● **Required action**
Among the entries below, find the lines holding "packets" and copy them.
(Records for the exercise)
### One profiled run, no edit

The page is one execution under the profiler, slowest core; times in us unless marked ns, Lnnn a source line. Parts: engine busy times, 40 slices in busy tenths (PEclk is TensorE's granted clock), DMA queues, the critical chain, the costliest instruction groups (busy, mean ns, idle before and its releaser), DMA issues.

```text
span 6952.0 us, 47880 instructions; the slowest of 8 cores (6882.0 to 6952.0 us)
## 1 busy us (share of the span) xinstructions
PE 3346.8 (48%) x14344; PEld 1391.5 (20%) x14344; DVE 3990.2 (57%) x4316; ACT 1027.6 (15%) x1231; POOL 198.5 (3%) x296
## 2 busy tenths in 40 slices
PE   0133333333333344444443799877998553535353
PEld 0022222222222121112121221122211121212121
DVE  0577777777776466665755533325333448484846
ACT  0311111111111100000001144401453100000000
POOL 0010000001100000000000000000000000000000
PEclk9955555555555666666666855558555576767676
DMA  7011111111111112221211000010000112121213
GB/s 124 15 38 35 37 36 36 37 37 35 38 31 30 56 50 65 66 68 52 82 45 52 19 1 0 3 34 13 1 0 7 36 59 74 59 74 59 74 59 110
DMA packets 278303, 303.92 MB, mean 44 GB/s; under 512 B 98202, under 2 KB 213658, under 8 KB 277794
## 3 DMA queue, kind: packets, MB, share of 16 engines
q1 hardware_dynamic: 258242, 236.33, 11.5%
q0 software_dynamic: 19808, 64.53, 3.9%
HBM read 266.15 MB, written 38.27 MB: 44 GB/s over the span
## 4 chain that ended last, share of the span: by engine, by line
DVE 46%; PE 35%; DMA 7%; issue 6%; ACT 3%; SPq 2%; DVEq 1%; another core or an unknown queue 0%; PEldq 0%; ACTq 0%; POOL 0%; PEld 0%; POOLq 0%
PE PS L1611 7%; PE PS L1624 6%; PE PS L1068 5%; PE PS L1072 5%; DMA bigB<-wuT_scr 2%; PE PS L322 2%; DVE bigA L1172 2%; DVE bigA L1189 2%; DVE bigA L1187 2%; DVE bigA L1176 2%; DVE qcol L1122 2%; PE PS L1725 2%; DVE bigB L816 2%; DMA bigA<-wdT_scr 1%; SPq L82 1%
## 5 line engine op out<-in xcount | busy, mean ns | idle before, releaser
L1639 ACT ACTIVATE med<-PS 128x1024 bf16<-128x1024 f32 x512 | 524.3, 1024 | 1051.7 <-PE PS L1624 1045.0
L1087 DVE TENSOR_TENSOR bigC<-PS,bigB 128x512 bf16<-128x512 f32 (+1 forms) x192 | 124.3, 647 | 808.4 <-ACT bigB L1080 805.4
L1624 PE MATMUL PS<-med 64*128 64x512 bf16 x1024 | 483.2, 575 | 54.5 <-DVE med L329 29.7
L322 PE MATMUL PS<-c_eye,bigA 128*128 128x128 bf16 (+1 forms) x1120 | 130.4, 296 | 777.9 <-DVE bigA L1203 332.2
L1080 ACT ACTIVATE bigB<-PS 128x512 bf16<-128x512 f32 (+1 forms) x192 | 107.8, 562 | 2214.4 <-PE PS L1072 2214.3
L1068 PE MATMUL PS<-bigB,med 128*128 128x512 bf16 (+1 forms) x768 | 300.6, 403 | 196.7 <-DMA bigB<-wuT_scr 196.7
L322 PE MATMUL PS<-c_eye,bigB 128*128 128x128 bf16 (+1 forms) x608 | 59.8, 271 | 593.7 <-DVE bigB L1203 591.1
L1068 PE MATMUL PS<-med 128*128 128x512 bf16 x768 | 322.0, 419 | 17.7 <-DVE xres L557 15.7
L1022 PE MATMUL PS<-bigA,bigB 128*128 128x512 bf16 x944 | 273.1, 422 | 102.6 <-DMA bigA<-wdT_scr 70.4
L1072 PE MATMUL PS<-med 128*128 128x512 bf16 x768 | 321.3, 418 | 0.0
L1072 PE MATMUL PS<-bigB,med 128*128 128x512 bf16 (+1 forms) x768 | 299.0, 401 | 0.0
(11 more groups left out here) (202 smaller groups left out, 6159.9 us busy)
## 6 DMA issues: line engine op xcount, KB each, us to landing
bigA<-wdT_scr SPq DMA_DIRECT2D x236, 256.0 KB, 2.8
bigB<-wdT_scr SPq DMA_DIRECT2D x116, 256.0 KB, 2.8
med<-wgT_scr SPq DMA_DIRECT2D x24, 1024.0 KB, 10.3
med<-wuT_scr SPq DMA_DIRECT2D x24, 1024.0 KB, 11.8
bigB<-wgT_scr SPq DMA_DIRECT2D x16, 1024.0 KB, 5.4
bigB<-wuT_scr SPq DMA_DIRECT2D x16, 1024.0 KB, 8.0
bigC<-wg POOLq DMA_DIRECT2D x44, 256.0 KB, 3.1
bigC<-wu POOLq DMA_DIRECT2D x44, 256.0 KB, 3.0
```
(End Records for the exercise)
(Records for the exercise)
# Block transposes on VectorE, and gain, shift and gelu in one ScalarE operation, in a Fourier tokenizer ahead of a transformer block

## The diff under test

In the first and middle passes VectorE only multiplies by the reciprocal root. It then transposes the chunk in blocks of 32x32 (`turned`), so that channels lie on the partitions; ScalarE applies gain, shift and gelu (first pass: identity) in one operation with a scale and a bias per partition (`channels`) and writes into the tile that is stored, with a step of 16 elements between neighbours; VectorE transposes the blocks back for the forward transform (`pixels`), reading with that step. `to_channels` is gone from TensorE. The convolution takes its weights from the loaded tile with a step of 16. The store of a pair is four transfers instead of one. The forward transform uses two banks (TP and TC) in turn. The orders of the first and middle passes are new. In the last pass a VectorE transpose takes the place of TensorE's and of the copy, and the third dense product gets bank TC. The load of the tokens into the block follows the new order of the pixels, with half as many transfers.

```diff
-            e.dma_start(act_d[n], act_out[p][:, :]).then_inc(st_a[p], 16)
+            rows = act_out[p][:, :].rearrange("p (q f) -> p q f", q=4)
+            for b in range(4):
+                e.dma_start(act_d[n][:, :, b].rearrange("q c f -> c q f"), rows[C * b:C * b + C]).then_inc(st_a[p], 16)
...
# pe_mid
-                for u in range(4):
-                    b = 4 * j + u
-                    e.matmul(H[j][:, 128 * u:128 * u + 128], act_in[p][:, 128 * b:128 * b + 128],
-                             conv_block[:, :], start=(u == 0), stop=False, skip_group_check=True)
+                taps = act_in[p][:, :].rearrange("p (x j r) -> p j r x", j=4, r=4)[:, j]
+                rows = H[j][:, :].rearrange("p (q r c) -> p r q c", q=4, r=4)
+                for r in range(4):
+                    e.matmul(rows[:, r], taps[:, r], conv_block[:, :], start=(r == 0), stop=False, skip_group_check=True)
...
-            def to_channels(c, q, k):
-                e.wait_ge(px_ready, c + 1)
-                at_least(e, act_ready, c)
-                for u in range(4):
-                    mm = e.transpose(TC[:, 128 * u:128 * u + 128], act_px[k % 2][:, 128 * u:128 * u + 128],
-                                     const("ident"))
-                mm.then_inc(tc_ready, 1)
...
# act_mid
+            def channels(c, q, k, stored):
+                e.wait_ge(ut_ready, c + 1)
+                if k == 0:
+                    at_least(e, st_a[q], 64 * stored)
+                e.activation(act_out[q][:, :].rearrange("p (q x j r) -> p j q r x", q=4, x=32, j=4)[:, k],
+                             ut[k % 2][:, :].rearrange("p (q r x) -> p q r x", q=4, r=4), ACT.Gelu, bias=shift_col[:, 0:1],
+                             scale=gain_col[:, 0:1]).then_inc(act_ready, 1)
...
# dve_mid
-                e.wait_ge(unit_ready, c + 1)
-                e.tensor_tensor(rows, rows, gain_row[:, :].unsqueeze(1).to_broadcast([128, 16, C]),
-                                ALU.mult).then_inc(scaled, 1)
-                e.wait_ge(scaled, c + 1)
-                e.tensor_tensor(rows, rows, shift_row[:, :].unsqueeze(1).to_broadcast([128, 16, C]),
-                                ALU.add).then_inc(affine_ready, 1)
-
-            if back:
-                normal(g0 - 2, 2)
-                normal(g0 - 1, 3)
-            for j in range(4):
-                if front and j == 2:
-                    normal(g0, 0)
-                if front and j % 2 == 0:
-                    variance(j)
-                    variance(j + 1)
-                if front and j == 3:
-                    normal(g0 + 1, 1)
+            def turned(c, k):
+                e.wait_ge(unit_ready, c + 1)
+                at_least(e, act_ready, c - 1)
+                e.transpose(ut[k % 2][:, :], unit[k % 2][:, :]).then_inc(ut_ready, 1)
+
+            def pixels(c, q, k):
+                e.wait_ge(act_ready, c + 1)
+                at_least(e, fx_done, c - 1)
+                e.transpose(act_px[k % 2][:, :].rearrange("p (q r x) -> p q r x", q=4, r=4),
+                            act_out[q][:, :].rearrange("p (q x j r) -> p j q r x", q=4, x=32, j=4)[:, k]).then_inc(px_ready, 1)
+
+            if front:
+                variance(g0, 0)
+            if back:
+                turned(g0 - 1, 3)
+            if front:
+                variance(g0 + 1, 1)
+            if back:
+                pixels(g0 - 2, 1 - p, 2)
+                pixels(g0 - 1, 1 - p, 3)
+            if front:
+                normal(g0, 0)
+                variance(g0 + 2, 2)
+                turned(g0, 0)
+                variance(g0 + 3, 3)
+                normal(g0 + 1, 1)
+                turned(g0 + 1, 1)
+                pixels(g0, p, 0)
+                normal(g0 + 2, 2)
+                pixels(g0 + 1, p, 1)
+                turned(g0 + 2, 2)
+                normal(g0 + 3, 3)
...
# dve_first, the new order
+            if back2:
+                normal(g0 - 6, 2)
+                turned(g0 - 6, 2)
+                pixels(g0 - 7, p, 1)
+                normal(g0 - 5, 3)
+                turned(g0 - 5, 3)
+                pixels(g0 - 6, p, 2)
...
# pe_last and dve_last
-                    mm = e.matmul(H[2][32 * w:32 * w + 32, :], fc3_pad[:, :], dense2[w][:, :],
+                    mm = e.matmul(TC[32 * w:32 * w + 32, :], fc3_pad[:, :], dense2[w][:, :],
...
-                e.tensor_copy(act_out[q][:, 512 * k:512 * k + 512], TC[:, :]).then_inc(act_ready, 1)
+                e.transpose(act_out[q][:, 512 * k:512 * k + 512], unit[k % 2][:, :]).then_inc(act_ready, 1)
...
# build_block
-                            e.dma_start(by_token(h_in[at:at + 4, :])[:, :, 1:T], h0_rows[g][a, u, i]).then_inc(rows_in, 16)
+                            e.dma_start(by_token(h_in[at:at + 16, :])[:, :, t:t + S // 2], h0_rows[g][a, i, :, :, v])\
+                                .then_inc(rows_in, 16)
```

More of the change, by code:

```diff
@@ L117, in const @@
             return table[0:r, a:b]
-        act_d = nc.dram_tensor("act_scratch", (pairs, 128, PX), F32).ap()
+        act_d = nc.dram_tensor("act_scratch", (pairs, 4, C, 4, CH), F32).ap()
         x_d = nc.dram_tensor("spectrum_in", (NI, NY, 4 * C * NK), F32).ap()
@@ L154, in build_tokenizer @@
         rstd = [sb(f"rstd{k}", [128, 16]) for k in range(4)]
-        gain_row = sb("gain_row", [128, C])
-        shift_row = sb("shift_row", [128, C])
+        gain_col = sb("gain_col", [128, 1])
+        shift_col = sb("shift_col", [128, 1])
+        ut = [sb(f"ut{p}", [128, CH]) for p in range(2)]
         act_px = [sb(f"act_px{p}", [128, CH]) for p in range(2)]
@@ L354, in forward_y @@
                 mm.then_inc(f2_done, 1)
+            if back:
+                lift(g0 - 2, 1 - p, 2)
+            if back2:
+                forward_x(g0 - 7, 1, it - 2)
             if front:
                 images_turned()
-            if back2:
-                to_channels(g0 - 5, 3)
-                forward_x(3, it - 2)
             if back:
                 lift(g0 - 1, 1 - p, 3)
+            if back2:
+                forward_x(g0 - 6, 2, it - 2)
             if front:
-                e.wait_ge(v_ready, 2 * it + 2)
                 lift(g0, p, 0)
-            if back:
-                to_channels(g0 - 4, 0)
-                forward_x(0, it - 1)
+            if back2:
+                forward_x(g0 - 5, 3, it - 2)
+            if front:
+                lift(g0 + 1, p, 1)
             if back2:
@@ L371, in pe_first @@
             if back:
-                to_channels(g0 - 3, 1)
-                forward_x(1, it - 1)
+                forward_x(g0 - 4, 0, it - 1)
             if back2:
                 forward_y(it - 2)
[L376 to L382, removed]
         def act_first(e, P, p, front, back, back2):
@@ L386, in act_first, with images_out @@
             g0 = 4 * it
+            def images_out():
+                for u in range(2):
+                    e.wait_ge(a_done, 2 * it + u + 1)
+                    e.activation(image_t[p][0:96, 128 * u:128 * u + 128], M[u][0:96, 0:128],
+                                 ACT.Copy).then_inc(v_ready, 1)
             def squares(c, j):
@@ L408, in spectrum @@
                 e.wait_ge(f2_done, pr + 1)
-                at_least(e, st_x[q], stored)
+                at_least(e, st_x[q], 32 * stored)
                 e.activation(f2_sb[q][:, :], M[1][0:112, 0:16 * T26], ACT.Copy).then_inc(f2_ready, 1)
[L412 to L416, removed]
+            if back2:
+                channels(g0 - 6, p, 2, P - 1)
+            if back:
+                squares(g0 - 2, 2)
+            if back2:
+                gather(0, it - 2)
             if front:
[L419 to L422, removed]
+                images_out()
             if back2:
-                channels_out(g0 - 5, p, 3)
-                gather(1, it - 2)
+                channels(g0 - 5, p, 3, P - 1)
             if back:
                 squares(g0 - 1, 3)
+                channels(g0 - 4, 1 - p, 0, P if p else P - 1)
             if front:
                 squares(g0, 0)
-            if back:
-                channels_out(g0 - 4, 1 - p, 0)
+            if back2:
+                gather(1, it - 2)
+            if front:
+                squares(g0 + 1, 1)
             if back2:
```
(End Records for the exercise)
● **Exercise answer**
DMA packets 278303, 303.92 MB, mean 44 GB/s; under 512 B 98202, under 2 KB 213658, under 8 KB 277794
## 3 DMA queue, kind: packets, MB, share of 16 engines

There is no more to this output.